On the side if we did this I thought I'd go work at REI or the local climbing gym or something. Just some place that I don't absolutely hate being where I can make a guaranteed 10-20 hours of terrible wages to pad out the dry spells where we don't have freelance work.

I think if this could be properly balanced I could only work the equivalent of a few full time days out of the week, but also I've never done it so maybe it will just be impossible and consume all my time for no pay.


👤 softwaredoug
When I was in management, I can’t think of many cases where a quiet, moderate positive performer was commented upon much. They were mostly not discussed, with most of managements energy occupied by the highest or lowest performers.

I suspect you can get by in most orgs with the least energy being moderately productive. You get there by letting go and accepting dysfunction and poor quality you can’t change. You just ride with it, shrug a bit, and decide there’s more important things in life.

Actively working to be unproductive is hard. Many poor performers work hard to create a lot of theater around poor performance to make it not look as bad. It’s also a lot of stress to have managements eyes engaged on you all the time.

So I’d find a company where you can efficiently achieve moderate productivity in the least amount of effort with the maximal acceptance from the org. This means a company that:

- is very people friendly, seems to value employees work life balance

- is big enough to make a career out of one place, so you gain efficiency from all the tribal knowledge you’ve acquired

- lets you specialize in one thing, and you just do that thing. Again more work efficiency.

- has solid non salary benefits that enhance quality of life: healthcare, vacation, etc

Finally, in this job, I would:

- never volunteer for anything. Just do your work.

- almost never put in extra hours, make the conscious choice to do your time, that’s it

- avoid high engagement (empowered to fix everything!) and low engagement (complaining and hating everything). Just accept!

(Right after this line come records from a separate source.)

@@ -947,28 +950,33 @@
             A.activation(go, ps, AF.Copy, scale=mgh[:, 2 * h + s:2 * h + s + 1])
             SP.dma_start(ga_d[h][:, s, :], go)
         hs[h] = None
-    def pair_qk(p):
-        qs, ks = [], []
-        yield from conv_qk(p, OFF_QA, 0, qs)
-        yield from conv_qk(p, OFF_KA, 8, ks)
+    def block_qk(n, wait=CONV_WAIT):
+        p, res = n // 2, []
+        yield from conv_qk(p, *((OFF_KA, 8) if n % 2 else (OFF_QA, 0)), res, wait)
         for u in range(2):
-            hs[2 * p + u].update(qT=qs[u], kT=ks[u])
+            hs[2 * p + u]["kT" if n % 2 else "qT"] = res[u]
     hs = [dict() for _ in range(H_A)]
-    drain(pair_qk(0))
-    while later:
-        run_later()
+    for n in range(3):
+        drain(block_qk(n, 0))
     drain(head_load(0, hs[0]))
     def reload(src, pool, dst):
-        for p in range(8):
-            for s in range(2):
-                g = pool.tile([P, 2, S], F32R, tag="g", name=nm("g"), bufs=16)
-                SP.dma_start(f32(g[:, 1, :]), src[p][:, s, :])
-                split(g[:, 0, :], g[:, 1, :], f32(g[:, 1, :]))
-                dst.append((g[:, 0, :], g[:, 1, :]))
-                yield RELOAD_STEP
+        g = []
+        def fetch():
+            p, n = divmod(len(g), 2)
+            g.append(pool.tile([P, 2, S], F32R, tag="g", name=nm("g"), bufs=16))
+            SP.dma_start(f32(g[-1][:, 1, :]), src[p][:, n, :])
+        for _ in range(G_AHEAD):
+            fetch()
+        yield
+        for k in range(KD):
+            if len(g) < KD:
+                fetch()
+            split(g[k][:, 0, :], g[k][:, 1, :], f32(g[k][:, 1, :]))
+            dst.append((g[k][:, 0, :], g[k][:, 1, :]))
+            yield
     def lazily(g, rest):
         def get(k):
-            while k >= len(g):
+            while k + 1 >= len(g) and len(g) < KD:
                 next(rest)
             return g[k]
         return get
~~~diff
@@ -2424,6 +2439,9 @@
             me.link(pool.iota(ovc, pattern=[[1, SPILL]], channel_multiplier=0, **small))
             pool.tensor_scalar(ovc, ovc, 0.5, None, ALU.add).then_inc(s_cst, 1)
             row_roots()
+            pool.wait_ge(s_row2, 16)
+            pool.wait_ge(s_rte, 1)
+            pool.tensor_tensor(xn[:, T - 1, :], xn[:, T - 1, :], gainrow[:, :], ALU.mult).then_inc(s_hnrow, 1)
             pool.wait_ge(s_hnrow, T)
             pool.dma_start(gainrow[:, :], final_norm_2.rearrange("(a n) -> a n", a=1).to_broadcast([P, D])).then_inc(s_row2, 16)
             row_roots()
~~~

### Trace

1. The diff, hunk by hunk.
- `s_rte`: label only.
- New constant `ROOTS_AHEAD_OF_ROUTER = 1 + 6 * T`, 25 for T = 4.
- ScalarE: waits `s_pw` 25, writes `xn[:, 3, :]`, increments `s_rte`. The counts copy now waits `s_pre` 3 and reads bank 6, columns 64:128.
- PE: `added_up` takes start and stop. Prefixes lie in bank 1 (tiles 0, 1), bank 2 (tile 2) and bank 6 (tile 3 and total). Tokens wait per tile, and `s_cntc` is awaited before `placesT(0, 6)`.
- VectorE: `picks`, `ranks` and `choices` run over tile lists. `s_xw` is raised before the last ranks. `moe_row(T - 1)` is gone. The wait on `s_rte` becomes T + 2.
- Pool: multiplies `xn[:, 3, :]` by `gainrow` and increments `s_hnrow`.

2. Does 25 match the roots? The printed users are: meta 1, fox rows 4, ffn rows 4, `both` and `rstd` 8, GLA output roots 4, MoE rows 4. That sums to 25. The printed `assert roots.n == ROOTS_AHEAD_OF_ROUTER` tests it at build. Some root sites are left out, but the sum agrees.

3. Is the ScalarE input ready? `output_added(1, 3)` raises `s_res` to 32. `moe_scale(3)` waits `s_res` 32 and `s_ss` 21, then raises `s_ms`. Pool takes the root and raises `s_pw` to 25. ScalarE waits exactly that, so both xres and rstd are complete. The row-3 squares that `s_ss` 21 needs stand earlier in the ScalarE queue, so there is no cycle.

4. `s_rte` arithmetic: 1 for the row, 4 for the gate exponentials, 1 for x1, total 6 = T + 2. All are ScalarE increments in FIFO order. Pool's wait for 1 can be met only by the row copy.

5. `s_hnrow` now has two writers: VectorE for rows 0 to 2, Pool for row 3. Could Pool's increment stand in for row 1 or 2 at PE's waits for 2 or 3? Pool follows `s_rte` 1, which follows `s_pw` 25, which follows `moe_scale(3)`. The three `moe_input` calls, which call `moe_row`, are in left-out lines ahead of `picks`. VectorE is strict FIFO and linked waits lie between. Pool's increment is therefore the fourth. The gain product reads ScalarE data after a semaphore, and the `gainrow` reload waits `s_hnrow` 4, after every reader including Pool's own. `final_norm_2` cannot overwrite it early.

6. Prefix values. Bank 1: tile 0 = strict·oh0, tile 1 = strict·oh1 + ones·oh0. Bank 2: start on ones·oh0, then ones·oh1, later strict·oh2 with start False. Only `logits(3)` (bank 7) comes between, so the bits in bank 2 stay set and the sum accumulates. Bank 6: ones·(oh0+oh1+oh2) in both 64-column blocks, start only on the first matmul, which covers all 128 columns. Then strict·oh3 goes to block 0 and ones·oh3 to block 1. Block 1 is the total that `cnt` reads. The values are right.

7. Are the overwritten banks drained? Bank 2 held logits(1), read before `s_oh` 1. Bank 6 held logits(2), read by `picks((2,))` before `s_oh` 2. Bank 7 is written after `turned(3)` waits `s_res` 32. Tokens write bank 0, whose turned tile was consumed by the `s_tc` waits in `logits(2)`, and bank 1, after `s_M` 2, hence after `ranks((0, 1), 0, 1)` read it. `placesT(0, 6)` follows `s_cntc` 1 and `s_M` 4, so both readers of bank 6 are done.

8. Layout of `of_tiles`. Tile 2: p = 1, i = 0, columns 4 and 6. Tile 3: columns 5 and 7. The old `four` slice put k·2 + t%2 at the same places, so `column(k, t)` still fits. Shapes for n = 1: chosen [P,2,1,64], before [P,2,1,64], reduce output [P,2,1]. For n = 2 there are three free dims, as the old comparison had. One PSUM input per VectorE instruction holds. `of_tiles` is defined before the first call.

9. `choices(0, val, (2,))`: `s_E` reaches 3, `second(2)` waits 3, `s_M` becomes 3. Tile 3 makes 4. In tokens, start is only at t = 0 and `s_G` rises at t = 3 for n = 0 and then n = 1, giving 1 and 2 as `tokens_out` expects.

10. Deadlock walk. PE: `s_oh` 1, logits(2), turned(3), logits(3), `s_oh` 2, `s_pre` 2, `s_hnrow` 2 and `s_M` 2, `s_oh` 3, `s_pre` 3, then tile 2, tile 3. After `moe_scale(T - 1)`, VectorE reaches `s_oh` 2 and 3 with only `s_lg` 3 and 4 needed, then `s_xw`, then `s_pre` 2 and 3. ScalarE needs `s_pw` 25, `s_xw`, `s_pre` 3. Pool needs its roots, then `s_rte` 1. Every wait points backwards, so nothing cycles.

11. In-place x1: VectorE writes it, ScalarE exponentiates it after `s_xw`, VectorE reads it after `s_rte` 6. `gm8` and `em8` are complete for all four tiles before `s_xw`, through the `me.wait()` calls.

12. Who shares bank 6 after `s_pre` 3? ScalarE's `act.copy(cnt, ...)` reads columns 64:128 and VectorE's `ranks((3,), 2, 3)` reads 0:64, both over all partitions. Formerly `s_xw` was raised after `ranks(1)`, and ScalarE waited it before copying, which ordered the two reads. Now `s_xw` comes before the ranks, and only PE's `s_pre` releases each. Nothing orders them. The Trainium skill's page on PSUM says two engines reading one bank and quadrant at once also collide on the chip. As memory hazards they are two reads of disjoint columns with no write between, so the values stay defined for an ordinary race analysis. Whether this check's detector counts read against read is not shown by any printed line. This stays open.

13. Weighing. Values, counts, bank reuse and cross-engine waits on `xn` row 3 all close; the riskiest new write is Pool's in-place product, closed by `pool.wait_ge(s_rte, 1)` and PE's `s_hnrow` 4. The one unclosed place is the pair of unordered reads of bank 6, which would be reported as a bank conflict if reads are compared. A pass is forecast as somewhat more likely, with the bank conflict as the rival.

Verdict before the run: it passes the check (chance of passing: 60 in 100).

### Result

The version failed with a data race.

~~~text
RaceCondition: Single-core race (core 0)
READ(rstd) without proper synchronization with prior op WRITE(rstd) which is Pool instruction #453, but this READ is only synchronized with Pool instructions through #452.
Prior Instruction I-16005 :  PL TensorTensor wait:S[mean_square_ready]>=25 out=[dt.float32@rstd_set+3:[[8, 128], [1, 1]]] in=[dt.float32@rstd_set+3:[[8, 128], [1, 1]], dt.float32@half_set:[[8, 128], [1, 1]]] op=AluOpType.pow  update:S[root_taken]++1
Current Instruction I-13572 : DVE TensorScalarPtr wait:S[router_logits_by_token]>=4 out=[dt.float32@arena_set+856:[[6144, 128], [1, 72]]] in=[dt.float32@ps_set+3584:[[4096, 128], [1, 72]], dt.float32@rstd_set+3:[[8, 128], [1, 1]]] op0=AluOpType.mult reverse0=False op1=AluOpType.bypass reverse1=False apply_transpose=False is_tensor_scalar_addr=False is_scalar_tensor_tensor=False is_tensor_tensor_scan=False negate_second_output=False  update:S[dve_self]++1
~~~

- remember your power in the relationship: tech is a field where there’s never enough people to do the work. If you’re performing OKish, not making huge waves positive or negative, you should be able to get another job easily enough. So don’t think you need to bend over backwards or stress at too hard about deadlines, etc if you really don’t want to.


👤 zffr
A friend basically had exactly this for a while. He was an analyst at a big company who primary needed to run manual analysis on excel spreadsheets.

He learned a bit of programming and found a way to automate it almost it entirely.

He enjoyed the extra free time for a few months before feeling guilty telling management. They ended giving him a small promotion and cutting the team by 1/2.

Maybe you should try to find a non-tech analyst role somewhere. So long as you keep the automation to yourself, maybe it will work out.


👤 dustinmoris
I really feel for your question because I have felt in similar ways recently. The pandemic has made life really dull and my days literally just consist of work, eat and sleep. Everyone on our team feels the same way and even though nobody really is asked to work long or hard everyone still feels on the verge of a burnout and a mental crisis, because we all feel stuck in a surreal world of four walls and isolation.

Anyways, those feelings aside, I can recommend to do some contract work. Contract work allows you to switch work frequently and take some longer breaks in-between whilst charing good rates whilst you work in order to afford the breaks.

Additionally contract work allows you to change up the projects you work more easily. In your case I'd recommend to look for a contract role where you help with the maintenance of some old boring tech project. These projects don't normally attract career hungry over-achievers which means you'll likely end up on a small team (because old boring tech projects don't attract lots of business investment) and a team of fairly mellow and chilled co-workers, more like the 10am-4pm type of guys and girls.

Also as a contractor you can work more flexible. I for instance have reduced my work days to only 4 days a week which has been a really nice change this year.


👤 creek1231
Find a B2B company which has some project no one cares about.

In one companies I worked for it was a mobile app that no one used or cared. Main product was a web app but it was also shitty. The company lived on selling this to new customers with long-term contracts so once they got a deal the work is done. The app was de-facto only needed for some demos, and mobile app was just so sales can say they have a mobile app.

So in the team there was one backend guy who worked there for 5 years. He spent max 1 hour a day working, but mostly he never worked at all (he had months of no commit history), he was just sitting in the corner and doing his side gigs or whatnot. He was the only one who knew codebase for his proxy server that communicated with the rest of the backend.

The rest of the team (mobile devs) also did not care about it because there were no pressure from management, but they did some work, but it was also pretty much chilling. And because everyone liked the guy as he had awesome social skills and was a really nice person, no one bothered him. And he got good salary initially so he did not need any promotions.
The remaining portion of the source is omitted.